Imperfect and Ethical: Repairing What We Break

In spite of demands for perfection, being an ethical person is not synonymous with flawlessness. Ethics, at its core, is about understanding the moral compass that guides our actions and, perhaps more importantly, it’s about the willingness to repair what we break along the way.

Embracing Imperfection

First and foremost, perfection is an unattainable ideal. Every individual, no matter how virtuous, will face moments of ethical dilemma or even make mistakes. To expect absolute perfection from ourselves or others is not only unrealistic but also counterproductive to the ethical journey. Instead, we should embrace our imperfections as opportunities for growth and learning.

The Moral Compass

At the heart of ethics lies our moral compass, the internal guide that directs us toward what we perceive as right and wrong. However, even the most finely tuned moral compass can occasionally malfunction. We might make decisions in the heat of the moment, driven by emotion rather than reason.
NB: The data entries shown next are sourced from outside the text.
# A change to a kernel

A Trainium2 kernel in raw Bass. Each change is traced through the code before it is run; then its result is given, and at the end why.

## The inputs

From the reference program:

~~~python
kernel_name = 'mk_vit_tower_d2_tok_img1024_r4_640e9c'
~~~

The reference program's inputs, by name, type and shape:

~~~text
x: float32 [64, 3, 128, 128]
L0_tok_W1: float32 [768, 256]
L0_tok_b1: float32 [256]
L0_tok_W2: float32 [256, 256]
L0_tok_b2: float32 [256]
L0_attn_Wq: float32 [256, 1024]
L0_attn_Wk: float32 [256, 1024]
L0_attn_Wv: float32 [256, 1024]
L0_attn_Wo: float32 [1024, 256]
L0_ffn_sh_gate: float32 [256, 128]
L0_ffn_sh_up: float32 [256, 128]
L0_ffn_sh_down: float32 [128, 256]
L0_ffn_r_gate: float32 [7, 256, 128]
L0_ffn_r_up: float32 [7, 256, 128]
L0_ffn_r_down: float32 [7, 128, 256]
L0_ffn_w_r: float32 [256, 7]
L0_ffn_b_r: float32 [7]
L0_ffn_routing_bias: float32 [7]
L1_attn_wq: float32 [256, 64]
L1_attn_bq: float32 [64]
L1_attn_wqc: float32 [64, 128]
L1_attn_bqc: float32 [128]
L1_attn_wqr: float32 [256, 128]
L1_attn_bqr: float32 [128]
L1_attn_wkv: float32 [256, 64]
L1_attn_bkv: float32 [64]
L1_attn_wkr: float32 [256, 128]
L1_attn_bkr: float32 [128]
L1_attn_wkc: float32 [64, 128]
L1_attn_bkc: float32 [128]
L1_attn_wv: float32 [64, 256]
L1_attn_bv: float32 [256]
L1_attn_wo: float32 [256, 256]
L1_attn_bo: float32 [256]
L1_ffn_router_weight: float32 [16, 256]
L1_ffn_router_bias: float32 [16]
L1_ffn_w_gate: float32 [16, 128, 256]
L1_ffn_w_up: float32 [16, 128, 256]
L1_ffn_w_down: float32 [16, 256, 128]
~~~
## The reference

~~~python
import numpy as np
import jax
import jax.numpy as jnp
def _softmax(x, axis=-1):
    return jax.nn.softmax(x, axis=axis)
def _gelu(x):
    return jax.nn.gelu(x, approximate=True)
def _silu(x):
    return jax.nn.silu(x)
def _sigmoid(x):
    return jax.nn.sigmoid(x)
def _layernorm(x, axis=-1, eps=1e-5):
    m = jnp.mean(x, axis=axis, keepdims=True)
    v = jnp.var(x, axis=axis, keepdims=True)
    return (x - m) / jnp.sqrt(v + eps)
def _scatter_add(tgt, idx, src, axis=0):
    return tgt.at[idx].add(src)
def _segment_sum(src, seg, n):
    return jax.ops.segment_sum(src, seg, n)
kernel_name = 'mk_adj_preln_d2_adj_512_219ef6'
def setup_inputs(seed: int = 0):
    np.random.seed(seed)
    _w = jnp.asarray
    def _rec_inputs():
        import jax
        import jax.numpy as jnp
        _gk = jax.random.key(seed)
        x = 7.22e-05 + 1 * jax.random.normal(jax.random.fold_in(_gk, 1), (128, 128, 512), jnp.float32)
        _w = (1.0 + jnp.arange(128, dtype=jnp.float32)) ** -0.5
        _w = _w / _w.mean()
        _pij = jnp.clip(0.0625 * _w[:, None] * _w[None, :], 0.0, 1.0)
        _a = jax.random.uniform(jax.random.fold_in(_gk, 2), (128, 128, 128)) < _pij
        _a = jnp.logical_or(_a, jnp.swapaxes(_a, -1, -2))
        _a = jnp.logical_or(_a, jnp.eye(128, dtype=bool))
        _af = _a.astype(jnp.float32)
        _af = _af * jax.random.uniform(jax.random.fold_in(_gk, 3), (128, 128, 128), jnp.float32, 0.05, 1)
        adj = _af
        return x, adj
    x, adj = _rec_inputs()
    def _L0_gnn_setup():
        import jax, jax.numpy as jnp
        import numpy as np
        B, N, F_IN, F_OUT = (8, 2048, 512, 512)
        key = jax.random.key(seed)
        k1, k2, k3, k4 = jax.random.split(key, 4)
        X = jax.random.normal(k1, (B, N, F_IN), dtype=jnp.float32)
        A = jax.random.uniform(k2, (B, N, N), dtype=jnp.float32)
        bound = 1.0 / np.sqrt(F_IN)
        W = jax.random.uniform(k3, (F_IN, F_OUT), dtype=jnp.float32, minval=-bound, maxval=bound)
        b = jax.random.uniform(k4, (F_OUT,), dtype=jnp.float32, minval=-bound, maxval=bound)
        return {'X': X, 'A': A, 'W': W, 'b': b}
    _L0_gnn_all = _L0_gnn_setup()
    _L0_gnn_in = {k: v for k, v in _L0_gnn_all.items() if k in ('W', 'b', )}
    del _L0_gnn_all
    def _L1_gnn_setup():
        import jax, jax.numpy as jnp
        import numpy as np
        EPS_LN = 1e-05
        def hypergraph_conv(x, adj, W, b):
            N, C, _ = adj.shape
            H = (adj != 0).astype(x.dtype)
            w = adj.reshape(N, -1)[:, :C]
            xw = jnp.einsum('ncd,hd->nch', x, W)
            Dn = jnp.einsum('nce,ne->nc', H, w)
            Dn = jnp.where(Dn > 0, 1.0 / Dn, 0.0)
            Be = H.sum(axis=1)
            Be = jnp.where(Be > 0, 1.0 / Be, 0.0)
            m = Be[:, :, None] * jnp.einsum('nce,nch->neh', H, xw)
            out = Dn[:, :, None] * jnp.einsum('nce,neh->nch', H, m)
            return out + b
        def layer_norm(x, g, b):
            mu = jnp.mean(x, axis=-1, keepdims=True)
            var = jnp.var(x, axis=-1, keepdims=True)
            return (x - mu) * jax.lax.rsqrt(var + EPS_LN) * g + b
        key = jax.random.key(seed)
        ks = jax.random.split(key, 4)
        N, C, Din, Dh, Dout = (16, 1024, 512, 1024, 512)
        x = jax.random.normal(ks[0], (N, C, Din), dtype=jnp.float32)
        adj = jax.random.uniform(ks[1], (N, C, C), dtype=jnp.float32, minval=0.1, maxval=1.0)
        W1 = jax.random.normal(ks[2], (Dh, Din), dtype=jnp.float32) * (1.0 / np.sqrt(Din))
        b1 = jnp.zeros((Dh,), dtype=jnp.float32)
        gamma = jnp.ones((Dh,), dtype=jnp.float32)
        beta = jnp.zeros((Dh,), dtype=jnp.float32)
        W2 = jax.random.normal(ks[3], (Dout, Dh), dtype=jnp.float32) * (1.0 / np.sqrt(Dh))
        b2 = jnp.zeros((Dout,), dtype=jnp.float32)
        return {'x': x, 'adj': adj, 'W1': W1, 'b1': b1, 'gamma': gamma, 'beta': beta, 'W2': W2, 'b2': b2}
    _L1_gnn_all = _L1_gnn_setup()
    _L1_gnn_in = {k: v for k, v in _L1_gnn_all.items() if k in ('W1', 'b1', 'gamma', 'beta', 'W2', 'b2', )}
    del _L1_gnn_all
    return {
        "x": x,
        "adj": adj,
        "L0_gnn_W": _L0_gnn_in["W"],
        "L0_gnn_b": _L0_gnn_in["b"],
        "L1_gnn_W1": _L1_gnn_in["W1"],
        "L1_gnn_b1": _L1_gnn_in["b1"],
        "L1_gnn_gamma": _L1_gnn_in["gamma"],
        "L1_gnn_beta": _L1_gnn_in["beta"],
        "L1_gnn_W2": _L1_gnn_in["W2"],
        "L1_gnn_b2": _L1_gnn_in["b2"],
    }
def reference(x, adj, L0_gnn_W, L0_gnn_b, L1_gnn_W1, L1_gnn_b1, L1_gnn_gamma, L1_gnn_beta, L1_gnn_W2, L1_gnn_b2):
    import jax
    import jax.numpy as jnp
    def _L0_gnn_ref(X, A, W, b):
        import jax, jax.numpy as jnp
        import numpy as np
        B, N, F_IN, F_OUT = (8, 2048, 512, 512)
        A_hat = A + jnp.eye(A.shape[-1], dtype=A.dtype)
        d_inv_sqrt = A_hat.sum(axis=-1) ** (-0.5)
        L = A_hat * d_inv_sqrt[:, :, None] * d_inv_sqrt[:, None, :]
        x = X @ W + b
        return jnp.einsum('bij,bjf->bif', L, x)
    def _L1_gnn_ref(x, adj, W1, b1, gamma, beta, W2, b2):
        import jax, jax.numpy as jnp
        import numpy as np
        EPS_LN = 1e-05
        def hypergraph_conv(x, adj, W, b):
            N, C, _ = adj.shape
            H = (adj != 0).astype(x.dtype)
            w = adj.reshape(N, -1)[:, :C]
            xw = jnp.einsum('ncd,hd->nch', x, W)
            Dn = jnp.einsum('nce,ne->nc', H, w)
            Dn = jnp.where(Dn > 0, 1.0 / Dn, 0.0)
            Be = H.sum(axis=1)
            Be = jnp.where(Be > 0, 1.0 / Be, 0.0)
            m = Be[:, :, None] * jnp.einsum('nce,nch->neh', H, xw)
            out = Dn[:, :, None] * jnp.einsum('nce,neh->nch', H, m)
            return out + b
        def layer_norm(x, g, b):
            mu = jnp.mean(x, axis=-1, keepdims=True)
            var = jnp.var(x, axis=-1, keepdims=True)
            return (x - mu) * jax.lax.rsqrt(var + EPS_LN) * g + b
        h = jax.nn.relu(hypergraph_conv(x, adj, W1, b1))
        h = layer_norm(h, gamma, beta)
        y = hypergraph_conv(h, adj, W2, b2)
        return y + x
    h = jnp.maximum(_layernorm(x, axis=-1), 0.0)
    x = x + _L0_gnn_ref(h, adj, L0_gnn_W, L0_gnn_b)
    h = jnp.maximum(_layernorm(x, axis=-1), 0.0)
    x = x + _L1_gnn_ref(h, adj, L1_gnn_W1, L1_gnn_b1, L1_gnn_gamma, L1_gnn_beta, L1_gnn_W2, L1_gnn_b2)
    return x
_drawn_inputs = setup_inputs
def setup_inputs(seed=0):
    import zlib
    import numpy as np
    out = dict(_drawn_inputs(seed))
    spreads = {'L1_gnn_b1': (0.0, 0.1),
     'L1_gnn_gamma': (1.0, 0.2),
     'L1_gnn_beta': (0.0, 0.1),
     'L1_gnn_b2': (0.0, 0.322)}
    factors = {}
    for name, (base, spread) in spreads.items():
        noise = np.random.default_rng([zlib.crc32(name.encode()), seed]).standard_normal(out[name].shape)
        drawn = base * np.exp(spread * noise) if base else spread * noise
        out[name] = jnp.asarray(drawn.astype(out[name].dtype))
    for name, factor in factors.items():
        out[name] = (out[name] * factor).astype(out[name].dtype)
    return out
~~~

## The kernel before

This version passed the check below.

We could misjudge a situation or underestimate its ethical complexity. These missteps do not make us unethical by default; they make us human.

Repairing What We Break

The true test of our ethical character lies not in our ability to avoid mistakes but in our commitment to rectify them. When we recognize that our actions have caused harm or transgressed ethical boundaries, the ethical response is to take responsibility and begin the process of repair. Repair involves several key elements:

Acknowledgment: The first step is acknowledging our mistake or ethical lapse.

Understanding Consequences: We must fully grasp the consequences of our actions, not just for ourselves but also for others. This understanding fuels our commitment to repair. Often, understanding is a process that develops over time.

Apology: Offering a sincere apology is a vital part of the repair process. It acknowledges the harm caused and expresses remorse. A genuine apology takes responsibility without excuses.

Making Amends: Beyond words, we must take concrete steps to rectify the situation, a regretitation. This might involve restitution, rectifying errors, or providing support to those affected.

Learning and Growth: The most profound repair comes from learning from our mistakes. It involves self-reflection, education, and a genuine commitment to change.

The Ethical Paradox

Paradoxically, it’s our capacity to make mistakes and then rectify them that often leads to the most significant ethical growth. It’s through our imperfections and the subsequent acts of repair that we build resilience, empathy, and a deeper understanding of the consequences of our actions. Ethical perfection, if it were attainable, might leave us apathetic, stagnant, and complacent.

A Call to Action

Being an ethical person is not about flawless conduct but rather about taking responsibility for our actions, rectifying our mistakes, and growing from the experience. It’s a lifelong journey characterized by humility, empathy, and an unwavering commitment to do better.

In a world where ethical dilemmas are complex and ever-present, we must remember that perfection is not the goal. Instead, we strive to be ethical individuals who, when they stumble, possess the strength and integrity to stand up, repair what they’ve broken, and continue forward on the path of ethical living. After all, it’s not about being perfect; it’s about becoming better.